寝込んだその日、アパートのインターホンが鳴った。開けてみたら、美晴が立っていた。
「これ」
 彼女はそう短く言うと、手提げの紙袋を差し出した。中には耐熱皿にラップがかけられた、シェファーズ・パイが入っていた。サンキュ、と言ってから、お前のせいで本番前にえらい目に合った、と、憎まれ口をたたいたが、内心、ほっこりしたのは言うまでもない。前に熱を出したとき美晴が作ってくれた料理のことを、ぼんやりと思い出していたからだ。
「早く良くなって下さいね」
 彼女はにっこり笑って手提げを渡すと、そのままアパートの階段を下りていった。
 彼女との距離は、つかず離れず。あのとき、しっかり手をつないで連れて来たはずなのに、二人の距離は、持ち場に戻ったとたん、自然と元通りに収まった。
 でも、時々ふと考える。
 あのまま、二人でもっと北へ行っていたら。もしくは、全く違う飛行機に乗って全然別の場所へ行っていたら。何かが生まれていただろうか。
 そこまで考えて、ふっと自分を笑いたくなる。
物を書く人間の、悪い癖だな。そういうことは、どうでもいいことなのかもしれない。今、この時点での二人にとっては。
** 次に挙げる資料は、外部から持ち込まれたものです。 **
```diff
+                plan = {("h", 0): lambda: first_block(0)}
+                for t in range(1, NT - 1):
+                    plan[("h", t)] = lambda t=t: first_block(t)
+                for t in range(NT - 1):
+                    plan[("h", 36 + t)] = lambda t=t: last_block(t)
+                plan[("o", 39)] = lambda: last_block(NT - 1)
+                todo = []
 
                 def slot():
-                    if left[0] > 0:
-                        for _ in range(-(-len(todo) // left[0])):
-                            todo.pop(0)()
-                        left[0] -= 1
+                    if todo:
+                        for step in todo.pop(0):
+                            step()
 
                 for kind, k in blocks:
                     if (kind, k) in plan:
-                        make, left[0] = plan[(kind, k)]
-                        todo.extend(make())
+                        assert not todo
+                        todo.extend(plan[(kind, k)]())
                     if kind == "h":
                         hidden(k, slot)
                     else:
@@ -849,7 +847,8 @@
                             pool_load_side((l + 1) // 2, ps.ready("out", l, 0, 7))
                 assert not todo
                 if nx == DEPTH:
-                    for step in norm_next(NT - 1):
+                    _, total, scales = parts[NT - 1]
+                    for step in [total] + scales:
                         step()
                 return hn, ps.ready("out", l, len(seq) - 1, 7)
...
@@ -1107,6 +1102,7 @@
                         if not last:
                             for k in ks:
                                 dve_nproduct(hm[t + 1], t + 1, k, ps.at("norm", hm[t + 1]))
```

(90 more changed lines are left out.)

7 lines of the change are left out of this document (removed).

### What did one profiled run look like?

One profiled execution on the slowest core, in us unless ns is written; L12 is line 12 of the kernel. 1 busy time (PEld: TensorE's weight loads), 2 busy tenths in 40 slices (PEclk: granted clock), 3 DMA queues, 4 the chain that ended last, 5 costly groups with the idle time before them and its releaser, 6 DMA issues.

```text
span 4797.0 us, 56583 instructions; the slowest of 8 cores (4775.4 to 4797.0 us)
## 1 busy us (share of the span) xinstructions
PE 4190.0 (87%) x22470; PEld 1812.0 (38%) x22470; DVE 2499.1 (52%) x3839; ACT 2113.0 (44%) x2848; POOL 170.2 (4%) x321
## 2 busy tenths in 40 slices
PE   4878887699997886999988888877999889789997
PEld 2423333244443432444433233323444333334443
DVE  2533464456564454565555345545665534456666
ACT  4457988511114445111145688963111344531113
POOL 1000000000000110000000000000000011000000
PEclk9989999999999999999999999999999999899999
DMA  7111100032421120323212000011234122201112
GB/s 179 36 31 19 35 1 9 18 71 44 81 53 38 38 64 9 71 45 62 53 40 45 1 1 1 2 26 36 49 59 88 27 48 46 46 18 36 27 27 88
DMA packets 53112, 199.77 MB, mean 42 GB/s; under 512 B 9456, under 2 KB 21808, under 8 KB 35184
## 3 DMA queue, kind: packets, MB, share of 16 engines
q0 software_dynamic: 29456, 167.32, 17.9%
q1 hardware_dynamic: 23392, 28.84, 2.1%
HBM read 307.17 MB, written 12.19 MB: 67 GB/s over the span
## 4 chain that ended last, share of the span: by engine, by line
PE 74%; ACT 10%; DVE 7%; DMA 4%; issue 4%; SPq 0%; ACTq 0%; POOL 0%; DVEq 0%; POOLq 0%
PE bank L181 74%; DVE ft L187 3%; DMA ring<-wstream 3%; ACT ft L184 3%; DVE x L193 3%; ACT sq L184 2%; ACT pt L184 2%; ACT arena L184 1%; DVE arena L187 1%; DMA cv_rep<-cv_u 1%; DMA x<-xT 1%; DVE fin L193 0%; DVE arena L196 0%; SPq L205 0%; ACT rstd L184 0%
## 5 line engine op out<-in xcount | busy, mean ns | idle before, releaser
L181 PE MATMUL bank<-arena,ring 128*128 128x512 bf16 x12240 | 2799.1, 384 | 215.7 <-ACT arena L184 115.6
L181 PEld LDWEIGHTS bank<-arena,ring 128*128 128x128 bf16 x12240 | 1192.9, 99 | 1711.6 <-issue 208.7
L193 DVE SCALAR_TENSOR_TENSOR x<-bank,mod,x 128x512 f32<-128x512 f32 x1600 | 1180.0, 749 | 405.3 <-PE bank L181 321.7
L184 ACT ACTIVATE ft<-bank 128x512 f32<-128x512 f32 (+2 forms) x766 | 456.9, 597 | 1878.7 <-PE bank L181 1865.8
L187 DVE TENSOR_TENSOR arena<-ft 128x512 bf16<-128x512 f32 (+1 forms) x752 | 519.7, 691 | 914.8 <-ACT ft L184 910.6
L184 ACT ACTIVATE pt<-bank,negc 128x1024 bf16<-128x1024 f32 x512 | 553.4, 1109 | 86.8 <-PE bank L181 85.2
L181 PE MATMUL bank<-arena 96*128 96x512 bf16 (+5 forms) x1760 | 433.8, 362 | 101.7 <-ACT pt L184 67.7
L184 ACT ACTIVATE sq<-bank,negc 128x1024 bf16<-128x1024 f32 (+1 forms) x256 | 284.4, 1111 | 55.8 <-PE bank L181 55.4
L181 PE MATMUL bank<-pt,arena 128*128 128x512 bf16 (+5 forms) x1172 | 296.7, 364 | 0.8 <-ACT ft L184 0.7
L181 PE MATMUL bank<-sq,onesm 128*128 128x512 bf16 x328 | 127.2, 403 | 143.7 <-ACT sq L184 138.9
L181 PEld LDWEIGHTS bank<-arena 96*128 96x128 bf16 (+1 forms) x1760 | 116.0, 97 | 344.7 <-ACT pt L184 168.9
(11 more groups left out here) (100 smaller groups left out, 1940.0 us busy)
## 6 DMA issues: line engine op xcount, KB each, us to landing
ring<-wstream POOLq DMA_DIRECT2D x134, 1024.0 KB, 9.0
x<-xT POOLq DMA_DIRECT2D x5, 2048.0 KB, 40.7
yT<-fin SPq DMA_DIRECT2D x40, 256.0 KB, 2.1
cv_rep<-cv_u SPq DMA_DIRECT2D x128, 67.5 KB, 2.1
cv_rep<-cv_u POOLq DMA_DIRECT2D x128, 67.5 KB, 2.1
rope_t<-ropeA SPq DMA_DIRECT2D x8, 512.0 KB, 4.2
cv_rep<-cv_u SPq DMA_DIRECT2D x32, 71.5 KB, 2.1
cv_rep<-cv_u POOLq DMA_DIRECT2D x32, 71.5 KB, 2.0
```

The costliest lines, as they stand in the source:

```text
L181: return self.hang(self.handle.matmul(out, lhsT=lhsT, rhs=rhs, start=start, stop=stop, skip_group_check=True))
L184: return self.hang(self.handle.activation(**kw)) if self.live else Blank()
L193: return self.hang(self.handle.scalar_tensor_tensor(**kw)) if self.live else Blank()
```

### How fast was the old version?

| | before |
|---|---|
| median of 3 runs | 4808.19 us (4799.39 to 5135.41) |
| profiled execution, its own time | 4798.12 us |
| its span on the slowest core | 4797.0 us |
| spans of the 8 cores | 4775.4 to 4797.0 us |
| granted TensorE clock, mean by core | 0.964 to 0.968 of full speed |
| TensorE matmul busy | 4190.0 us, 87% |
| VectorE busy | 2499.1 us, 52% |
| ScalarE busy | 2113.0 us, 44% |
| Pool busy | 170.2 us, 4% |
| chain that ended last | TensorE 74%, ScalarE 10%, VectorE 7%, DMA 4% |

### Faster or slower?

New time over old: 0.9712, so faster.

 本番前の緊張感が高まってきて、ステージ脇が騒がしい。衣装をつけた美晴が、他の役者よりちょっと遅れて姿を現した。
「わぁ、美晴ちゃん、きれい」
 由莉奈が小さく拍手する。
「少し、髪もスタイリングしました」
 つきそってきた佳乃が満足そうな笑みを浮かべる。美晴は、緊張からか照れからか、少し顔を赤らめてみんなと離れたところにたたずんでいる。
「じゃあ、こっち」
 カケルは、他の役者にも声をかけ、美晴に手招きした。
 本番前には、全員で円陣を組む。緊張と、期待と、高揚と。それを分かち合う仲間たち。カケルは、この瞬間が一番好きだ。全員で肩を組んで額をつき合わせ、真ん中で手を重ねる。この舞台が、最高のものになるように。自分たちにとっても、観客にとっても。
 全員そろって声を出すと、輪はとかれてそれぞれの持ち場に散っていく。
 一番手でステージに上がる美晴は、左側のそでの一番前にたたずんだ。後ろに控えたカケルは、そっと美晴の肩に両手を置いた。そして、ささやくように言葉をかけた。
「思い切って行け」
 美晴が、ゆっくり振り向く。二人の視線は、ゆるぎなく結ばれた。二人で到達した地平へ。観る者すべてを連れていく覚悟で。輝きをともした美晴の瞳が、強くうなずく。そして彼女は、スポットライトで白く輝くステージに出ていった。軽やかに、まるで舞うように。
 きっと、彼女もまた、おれを軽々と越えていくんだろう。まぶしいような寂しいような不思議な気持ちが胸の中を通りすぎる。
 その後ろ姿を心に焼きつけて、カケルもまた、舞台に一歩を踏み出していった。

(了)

(原稿用紙換算枚数 二百五十枚)

(Vol.37へ戻る)   (おまけのような、あとがき。伝えたかったこと。)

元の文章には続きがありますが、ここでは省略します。